More often, though, the materials themselves inspire Parker’s process— which combines intuition, whimsy, and impulse in joining disparate objects into a three-dimensional story of sorts. “I always try to find humorous ways to draw these things together,” he said. The “Antique Barbie Juicer,” for instance, is an antique juicer with a Barbie head attached, her hair held back by a claw clip. A violin’s body attached to a fishing pole is called “To Practice or to Go Fishing. That is the Question.” One of his music boxes is adorned by a white ceramic mule, with a price tag of $1.99 still attached. It’s titled, “Cheap White Ass Music Box”.
Then, there are the roaches: “People probably look at me like I’m some sort of freak,” Parker laughed. “Like, ‘Why the hell are you making cockroaches?’ I’ve made hundreds of them. But working in Louisiana in a shed, you have to learn to be almost oblivious to these cockroaches flying in and out the door. Over time, they’ve actually become kind of an inspiration, like we are cohabitants of Louisiana.”

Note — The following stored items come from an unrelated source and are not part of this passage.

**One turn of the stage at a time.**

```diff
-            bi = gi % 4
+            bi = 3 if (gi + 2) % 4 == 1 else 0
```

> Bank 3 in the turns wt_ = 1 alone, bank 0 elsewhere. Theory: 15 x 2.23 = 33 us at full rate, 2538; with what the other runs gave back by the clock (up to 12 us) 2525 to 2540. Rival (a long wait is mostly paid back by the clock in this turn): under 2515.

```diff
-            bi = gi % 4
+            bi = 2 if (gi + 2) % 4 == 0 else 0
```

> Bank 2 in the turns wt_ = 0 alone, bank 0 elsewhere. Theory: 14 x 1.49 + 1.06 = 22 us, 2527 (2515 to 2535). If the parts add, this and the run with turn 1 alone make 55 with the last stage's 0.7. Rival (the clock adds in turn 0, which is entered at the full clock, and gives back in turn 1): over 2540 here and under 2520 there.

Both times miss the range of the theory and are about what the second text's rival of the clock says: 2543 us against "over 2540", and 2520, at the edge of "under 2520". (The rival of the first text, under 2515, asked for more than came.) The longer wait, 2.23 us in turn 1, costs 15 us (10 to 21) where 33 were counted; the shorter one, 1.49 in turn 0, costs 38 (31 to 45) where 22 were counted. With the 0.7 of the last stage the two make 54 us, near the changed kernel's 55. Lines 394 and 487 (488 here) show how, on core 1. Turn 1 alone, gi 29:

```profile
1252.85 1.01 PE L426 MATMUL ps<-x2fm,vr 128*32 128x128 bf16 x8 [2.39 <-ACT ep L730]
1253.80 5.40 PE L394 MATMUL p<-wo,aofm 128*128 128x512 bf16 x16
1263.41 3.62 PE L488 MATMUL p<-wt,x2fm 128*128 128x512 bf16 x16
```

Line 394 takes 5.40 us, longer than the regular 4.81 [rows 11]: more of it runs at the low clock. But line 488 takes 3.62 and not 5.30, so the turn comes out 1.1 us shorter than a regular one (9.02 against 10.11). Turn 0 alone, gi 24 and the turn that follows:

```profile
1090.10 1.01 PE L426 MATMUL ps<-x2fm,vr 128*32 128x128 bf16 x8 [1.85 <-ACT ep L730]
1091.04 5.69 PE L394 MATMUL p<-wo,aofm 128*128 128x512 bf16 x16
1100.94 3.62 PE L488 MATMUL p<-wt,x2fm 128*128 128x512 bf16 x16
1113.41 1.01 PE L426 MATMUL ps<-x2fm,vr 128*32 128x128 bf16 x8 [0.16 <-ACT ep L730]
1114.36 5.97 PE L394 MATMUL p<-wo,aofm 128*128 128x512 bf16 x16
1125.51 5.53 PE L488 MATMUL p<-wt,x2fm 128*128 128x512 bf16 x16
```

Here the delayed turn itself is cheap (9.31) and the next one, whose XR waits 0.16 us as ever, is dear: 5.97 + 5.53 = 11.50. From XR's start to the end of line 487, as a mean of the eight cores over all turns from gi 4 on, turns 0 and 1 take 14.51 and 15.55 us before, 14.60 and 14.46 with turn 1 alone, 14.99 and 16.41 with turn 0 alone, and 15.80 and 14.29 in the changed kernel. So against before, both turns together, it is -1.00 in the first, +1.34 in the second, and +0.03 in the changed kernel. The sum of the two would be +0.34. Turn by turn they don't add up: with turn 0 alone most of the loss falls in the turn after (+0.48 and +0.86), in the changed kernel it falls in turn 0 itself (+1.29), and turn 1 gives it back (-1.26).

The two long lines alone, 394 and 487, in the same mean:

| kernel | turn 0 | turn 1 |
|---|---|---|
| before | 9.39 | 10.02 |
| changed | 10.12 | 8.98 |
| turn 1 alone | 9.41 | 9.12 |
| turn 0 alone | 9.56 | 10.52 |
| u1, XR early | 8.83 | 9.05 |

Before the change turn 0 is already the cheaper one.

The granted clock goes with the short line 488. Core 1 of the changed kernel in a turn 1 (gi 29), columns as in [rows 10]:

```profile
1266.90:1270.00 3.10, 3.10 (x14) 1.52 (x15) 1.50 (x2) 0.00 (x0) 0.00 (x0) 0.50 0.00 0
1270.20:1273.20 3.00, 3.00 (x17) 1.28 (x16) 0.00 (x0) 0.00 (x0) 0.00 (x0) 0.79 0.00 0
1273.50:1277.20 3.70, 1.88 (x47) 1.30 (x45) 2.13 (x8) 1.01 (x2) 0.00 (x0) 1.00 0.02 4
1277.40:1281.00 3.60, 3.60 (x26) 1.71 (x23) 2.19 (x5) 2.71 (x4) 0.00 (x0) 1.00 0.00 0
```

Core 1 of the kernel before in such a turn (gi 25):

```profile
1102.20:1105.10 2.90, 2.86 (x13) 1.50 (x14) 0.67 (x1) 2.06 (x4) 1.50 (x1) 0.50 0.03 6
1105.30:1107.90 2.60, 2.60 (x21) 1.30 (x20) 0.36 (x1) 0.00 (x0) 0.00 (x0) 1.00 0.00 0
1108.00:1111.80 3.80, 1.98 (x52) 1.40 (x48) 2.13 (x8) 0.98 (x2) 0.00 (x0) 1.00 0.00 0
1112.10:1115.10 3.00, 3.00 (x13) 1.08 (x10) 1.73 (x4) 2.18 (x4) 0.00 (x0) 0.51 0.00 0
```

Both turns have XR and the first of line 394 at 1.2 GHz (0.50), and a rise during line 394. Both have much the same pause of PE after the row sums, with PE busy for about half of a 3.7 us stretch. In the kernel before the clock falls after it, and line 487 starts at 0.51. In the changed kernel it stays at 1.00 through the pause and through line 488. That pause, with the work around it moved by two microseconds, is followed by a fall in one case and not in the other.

A stark opposition to the strict, perfectionist world of music performance— Parker’s sculptures, he said, offer him an outlet that is purely creative and fun. “When you do something like this, you can kind of look at it at the end of the day, and say, ‘Hey I sort of like that, and I can leave it alone. I don’t need to be critical of it. And if no one else likes it, there’s no problem.’”
Even so, he admitted that he never really considers his sculptures “done”. “Very often, I’ll go back to a piece I made ten years ago and redo it. Most of these things are sort of works in progress. Always, you know? Like, forever.”